Required action:
The listing below holds a line with "a small one." and a line with "against the other.". Reproduce those two lines exactly, plus everything between them.

Dataset entries:

──────

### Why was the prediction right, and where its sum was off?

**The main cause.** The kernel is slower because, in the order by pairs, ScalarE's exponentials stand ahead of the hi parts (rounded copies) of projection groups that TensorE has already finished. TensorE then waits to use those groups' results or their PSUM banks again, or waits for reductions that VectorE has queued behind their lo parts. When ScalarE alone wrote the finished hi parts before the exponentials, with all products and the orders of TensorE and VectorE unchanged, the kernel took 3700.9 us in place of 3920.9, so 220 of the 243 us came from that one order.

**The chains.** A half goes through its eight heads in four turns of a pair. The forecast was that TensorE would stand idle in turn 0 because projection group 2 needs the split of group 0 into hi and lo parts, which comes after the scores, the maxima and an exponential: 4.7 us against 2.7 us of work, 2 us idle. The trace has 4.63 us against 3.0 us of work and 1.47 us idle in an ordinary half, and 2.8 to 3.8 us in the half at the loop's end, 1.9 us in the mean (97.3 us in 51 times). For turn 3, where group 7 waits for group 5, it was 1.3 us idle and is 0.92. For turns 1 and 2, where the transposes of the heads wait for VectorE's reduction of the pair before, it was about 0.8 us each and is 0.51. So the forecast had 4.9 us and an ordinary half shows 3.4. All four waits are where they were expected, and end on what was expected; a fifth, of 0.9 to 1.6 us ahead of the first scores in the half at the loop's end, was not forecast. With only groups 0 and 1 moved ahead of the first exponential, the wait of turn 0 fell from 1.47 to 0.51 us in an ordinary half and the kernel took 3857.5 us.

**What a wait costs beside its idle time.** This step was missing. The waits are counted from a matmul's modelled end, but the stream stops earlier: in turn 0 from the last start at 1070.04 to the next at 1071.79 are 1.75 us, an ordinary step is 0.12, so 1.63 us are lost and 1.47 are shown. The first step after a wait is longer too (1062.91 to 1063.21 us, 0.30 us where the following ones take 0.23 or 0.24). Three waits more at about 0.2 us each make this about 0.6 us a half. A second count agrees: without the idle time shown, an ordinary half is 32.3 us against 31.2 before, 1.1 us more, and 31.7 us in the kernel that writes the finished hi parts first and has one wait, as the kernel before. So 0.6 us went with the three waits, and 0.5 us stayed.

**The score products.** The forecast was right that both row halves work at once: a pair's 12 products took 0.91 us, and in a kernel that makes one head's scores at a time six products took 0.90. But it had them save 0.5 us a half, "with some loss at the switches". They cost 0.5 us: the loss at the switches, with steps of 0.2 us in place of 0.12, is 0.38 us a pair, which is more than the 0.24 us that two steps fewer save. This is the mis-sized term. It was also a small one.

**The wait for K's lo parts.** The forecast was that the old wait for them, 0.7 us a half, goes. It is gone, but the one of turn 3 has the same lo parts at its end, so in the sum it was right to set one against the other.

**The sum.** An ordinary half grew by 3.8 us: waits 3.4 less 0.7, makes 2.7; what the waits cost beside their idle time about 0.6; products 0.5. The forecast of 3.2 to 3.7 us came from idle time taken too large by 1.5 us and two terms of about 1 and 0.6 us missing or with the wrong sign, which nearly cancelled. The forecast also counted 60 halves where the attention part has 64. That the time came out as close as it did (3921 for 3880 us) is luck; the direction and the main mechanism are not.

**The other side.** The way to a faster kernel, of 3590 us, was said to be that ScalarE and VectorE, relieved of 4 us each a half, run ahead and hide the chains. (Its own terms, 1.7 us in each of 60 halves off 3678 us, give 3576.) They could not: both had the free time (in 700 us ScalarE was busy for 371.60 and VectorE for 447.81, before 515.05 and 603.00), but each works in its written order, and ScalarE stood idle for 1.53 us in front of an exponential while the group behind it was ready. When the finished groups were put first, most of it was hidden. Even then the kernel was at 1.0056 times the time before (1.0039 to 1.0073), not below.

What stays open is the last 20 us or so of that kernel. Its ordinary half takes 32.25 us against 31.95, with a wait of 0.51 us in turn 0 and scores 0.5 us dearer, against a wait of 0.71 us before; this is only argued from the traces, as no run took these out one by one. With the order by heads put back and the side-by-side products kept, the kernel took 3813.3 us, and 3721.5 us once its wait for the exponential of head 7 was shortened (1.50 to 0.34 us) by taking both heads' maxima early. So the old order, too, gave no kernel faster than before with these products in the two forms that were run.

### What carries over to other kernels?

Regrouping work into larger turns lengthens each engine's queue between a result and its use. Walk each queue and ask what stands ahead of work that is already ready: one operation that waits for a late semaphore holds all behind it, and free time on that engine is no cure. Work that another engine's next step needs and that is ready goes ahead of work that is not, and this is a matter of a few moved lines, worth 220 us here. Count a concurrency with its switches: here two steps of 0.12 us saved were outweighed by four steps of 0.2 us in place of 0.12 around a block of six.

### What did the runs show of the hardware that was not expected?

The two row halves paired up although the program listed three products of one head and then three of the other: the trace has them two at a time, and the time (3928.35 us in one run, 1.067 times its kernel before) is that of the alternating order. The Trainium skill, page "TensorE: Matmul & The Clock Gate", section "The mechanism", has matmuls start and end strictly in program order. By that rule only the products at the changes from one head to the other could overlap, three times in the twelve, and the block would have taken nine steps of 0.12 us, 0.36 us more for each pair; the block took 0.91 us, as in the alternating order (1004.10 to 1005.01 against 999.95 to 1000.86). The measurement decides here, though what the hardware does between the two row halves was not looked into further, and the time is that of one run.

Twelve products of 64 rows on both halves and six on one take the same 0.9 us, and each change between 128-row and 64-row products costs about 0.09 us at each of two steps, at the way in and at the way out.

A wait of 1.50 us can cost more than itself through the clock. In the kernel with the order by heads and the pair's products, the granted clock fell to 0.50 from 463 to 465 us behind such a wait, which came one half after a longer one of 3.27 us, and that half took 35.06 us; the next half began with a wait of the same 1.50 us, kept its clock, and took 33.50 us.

──────

Written solution:
**The score products.** The forecast was right that both row halves work at once: a pair's 12 products took 0.91 us, and in a kernel that makes one head's scores at a time six products took 0.90. But it had them save 0.5 us a half, "with some loss at the switches". They cost 0.5 us: the loss at the switches, with steps of 0.2 us in place of 0.12, is 0.38 us a pair, which is more than the 0.24 us that two steps fewer save. This is the mis-sized term. It was also a small one.

**The wait for K's lo parts.** The forecast was that the old wait for them, 0.7 us a half, goes. It is gone, but the one of turn 3 has the same lo parts at its end, so in the sum it was right to set one against the other.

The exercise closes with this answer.